Nondeterminstic behaviour of sigmoid and tanh in JIT script

I recently discovered some nondeterministic behaviour when using a jit script which is supposed to make the usage of torch.sigmoid more memory efficient, as described in Performance Tuning Guide — PyTorch Tutorials 2.2.0+cu121 documentation .

When executed on CPU both torch.tanh and torch.sigmoid lead to different results for the same input when comparing the first and second invocation. After that all invocations lead to the same result. The mean average error between first and second result is around 1e-11, but when used in a simple convolutional network with only 4 layers, this quickly becomes 1e-8.

This does not happen on GPU.

The fact that it stays the same result after the second invocation makes me think, it’s some sort of caching problem, but I wonder, why the first result wouldn’t be cached.

Has someone ever experienced something similar? Is there a way to fix this? Would it be affected by setting torch.use_deterministic_algorithms? I haven’t tried that yet…

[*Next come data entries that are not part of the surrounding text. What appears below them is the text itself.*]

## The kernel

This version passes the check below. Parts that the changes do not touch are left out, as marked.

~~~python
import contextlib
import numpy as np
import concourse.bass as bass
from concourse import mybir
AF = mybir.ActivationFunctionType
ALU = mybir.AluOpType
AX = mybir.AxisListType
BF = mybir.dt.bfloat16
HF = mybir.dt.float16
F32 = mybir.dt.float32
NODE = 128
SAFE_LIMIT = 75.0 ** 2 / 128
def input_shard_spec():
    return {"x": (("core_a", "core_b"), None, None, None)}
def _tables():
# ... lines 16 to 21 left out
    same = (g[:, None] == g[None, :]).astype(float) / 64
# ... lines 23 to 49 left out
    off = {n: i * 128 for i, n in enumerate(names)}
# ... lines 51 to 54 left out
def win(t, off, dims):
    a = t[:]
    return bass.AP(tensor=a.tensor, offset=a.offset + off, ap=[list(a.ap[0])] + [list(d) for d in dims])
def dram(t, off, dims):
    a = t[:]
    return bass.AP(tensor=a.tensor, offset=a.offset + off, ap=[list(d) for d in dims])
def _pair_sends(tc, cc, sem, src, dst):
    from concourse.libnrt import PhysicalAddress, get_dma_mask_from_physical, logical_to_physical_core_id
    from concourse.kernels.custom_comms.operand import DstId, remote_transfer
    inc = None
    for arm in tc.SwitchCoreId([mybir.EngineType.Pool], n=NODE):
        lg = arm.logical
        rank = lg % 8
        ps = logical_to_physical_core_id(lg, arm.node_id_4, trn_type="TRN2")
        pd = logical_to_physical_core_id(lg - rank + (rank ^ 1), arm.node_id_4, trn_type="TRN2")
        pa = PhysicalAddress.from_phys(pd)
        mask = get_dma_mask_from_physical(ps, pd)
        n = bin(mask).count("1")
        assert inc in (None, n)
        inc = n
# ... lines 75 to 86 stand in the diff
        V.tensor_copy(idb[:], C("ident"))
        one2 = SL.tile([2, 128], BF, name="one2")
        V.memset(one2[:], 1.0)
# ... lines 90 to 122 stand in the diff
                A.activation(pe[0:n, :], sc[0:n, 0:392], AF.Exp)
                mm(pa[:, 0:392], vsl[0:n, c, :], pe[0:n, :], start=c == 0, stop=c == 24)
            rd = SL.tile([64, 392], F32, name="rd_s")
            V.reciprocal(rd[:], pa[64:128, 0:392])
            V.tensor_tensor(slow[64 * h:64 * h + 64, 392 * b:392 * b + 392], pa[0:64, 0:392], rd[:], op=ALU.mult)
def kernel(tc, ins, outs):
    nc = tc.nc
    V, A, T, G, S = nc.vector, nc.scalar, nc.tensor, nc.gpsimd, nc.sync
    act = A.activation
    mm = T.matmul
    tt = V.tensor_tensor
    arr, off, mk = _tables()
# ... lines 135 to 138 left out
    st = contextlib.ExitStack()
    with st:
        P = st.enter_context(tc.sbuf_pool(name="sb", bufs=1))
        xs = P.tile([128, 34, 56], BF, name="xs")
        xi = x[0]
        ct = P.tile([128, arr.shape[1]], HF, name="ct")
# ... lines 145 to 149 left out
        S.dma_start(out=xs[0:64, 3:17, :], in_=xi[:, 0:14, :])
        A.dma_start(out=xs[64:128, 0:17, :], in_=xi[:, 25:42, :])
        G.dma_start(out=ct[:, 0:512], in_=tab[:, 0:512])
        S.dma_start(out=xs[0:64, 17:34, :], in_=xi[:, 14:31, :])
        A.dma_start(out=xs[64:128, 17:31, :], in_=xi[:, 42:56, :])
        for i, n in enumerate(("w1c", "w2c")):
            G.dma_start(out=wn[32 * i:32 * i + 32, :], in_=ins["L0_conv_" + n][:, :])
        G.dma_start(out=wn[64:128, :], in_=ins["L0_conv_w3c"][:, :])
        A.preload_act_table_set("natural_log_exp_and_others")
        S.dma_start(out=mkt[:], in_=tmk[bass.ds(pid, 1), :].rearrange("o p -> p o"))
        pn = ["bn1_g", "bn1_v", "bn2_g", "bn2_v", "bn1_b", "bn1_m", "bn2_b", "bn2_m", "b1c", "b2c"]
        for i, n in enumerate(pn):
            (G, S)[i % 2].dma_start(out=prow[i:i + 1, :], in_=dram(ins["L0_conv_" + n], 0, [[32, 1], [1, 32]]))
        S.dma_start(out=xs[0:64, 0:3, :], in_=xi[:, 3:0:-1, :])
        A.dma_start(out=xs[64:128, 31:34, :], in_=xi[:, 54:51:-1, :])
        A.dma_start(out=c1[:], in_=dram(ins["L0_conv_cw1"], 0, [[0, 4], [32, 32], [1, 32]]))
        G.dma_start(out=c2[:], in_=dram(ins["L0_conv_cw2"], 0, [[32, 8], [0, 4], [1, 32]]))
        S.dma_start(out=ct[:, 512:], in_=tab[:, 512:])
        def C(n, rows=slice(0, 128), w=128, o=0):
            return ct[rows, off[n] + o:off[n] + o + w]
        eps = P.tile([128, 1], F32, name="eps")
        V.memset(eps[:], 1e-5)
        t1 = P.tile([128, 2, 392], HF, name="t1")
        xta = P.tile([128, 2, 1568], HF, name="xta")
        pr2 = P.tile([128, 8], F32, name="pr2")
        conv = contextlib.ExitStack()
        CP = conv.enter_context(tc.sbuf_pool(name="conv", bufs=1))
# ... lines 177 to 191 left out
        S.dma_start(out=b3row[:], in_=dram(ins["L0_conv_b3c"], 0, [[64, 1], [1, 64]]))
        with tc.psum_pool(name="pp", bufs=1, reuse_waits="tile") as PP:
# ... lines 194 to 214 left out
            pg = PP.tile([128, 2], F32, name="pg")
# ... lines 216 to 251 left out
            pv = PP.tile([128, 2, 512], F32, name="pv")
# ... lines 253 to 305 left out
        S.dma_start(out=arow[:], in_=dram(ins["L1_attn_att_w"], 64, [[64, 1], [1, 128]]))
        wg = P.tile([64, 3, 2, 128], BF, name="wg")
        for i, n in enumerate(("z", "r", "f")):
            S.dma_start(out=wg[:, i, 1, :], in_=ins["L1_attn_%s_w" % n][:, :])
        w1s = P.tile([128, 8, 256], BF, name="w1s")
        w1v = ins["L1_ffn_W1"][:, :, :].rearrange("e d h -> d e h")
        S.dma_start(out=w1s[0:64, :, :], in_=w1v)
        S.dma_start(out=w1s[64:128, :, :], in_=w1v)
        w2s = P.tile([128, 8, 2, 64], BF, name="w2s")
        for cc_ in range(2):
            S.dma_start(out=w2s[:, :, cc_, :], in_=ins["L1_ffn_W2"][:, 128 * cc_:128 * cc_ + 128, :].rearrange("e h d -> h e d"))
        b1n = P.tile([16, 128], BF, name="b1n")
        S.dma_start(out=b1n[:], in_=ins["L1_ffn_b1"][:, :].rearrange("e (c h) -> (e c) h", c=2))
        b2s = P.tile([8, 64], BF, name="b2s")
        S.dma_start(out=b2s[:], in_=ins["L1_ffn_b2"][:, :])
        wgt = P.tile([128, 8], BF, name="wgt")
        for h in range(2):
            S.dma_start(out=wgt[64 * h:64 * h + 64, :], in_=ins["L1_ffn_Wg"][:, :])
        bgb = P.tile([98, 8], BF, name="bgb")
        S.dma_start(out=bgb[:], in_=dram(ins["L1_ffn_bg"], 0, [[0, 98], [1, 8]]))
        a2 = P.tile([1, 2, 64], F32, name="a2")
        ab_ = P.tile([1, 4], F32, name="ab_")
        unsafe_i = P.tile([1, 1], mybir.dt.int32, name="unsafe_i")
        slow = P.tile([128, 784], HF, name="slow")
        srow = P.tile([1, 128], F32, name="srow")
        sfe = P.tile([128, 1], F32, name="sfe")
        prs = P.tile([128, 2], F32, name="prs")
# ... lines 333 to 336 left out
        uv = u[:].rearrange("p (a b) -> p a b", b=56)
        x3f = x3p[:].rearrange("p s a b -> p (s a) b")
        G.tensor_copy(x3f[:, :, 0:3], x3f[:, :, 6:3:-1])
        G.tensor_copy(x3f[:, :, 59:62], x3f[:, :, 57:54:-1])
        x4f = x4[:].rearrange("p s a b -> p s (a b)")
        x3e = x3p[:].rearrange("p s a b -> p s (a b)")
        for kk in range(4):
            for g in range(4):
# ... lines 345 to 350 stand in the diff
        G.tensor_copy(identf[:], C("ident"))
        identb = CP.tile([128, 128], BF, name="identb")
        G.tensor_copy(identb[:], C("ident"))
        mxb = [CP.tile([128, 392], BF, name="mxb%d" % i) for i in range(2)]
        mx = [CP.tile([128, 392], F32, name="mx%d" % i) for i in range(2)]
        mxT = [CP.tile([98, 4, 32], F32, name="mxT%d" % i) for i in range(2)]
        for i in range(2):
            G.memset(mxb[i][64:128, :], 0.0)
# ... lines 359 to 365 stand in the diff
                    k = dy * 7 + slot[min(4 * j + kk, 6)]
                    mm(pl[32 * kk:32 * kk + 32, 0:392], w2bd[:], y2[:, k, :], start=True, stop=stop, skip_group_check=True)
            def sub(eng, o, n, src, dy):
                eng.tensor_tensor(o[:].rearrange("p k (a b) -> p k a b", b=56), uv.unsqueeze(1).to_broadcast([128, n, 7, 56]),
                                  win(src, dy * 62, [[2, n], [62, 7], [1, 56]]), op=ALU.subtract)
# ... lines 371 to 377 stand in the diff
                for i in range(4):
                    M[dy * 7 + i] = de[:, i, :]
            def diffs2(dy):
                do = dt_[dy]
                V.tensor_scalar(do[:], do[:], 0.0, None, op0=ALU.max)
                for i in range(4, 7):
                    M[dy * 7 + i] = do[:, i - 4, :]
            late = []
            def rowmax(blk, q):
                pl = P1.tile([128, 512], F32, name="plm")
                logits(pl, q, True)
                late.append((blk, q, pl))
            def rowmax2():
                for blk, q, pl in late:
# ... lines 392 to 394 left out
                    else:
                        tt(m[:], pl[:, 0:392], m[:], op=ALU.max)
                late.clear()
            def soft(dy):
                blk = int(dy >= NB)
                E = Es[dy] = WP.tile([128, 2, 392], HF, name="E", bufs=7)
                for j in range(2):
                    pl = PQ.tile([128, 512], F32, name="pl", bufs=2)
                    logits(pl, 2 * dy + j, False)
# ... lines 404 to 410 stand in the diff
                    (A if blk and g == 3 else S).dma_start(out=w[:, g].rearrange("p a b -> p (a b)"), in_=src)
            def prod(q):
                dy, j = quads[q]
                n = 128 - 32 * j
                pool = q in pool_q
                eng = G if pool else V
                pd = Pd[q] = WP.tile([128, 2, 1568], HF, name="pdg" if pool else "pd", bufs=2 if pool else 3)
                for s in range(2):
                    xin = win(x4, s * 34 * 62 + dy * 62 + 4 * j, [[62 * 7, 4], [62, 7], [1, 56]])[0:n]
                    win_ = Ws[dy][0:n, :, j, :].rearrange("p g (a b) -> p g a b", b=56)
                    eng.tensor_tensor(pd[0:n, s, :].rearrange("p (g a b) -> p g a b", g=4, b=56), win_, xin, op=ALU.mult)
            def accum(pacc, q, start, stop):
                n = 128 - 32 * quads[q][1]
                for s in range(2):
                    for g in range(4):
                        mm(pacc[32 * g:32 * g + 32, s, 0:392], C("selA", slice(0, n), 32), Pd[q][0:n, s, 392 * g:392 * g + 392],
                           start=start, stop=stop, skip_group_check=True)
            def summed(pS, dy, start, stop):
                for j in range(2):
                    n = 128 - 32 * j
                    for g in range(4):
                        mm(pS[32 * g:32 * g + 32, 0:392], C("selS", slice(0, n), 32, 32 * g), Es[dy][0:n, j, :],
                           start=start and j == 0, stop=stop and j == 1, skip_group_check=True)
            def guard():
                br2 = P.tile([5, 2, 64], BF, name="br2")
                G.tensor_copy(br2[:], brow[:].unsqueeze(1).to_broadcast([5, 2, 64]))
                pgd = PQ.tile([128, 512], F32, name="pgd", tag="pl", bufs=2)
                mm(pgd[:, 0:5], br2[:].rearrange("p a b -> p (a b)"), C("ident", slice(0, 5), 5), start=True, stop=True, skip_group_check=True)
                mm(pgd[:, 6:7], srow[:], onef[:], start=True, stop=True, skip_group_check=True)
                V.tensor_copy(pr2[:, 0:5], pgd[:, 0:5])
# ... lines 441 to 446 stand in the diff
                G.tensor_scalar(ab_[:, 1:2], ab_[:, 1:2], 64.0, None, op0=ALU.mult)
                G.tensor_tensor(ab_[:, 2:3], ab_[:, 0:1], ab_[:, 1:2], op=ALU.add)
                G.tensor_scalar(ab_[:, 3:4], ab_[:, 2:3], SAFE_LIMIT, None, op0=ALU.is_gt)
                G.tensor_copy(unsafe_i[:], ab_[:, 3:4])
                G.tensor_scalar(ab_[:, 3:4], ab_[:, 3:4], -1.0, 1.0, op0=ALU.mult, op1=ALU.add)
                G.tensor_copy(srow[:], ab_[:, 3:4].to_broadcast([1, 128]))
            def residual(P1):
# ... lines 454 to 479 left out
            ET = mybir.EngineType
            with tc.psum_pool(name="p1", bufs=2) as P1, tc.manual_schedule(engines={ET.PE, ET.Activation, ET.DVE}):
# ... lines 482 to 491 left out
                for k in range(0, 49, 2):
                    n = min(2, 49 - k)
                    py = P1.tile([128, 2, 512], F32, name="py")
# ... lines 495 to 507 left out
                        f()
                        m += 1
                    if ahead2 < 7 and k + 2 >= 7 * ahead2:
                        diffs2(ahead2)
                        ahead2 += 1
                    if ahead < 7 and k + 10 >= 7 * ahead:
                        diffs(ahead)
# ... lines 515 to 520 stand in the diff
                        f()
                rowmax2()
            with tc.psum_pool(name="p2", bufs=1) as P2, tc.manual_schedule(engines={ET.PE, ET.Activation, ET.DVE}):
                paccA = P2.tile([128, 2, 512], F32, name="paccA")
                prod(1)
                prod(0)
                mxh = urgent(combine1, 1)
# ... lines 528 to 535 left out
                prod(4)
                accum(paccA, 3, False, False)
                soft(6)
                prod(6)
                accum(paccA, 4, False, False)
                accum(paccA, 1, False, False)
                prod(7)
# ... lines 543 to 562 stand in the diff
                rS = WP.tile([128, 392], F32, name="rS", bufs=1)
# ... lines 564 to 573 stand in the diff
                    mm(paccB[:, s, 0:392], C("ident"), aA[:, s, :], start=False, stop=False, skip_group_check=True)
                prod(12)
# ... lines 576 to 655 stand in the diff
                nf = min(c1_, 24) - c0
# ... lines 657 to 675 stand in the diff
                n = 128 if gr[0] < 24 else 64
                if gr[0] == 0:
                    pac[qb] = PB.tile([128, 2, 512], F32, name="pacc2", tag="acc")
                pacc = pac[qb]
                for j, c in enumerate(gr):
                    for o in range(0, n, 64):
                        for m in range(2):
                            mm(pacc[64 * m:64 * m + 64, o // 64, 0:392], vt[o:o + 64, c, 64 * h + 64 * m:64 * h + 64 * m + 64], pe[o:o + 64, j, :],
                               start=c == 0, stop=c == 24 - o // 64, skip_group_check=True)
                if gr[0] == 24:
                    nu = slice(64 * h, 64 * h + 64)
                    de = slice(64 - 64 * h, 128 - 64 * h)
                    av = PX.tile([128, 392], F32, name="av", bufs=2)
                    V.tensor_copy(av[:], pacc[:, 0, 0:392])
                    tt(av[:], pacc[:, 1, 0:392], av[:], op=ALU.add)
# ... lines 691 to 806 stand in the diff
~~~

Here is the jit script I invoke:

@torch.jit.script
def fused_add_tanh_sigmoid_multiply(input_a, input_b, n_channels, debug_name: str="None"):
    n_channels_int = n_channels[0]
    in_act = input_a + input_b
    t_act = torch.tanh(in_act[:, :n_channels_int, :])
    s_act = torch.sigmoid(in_act[:, n_channels_int:, :])
    acts = t_act * s_act

And this is the MAE between first and second invocation in the same input (in_act) in the same layer (0) in network WN (forward and backward have no meaning here, except for that backward holds the second invocation):

torch.jit.script is able to optimize the computation graph and add e.g. kernel fusions, which might not output bitwise-identical results compared to the eager execution. I don’t know what exactly is used on the CPU, but note that TorchScript is in maintenance mode and the current recommendation is to use torch.compile. Also note that torch.compile might still yield the same mismatches due to optimizations.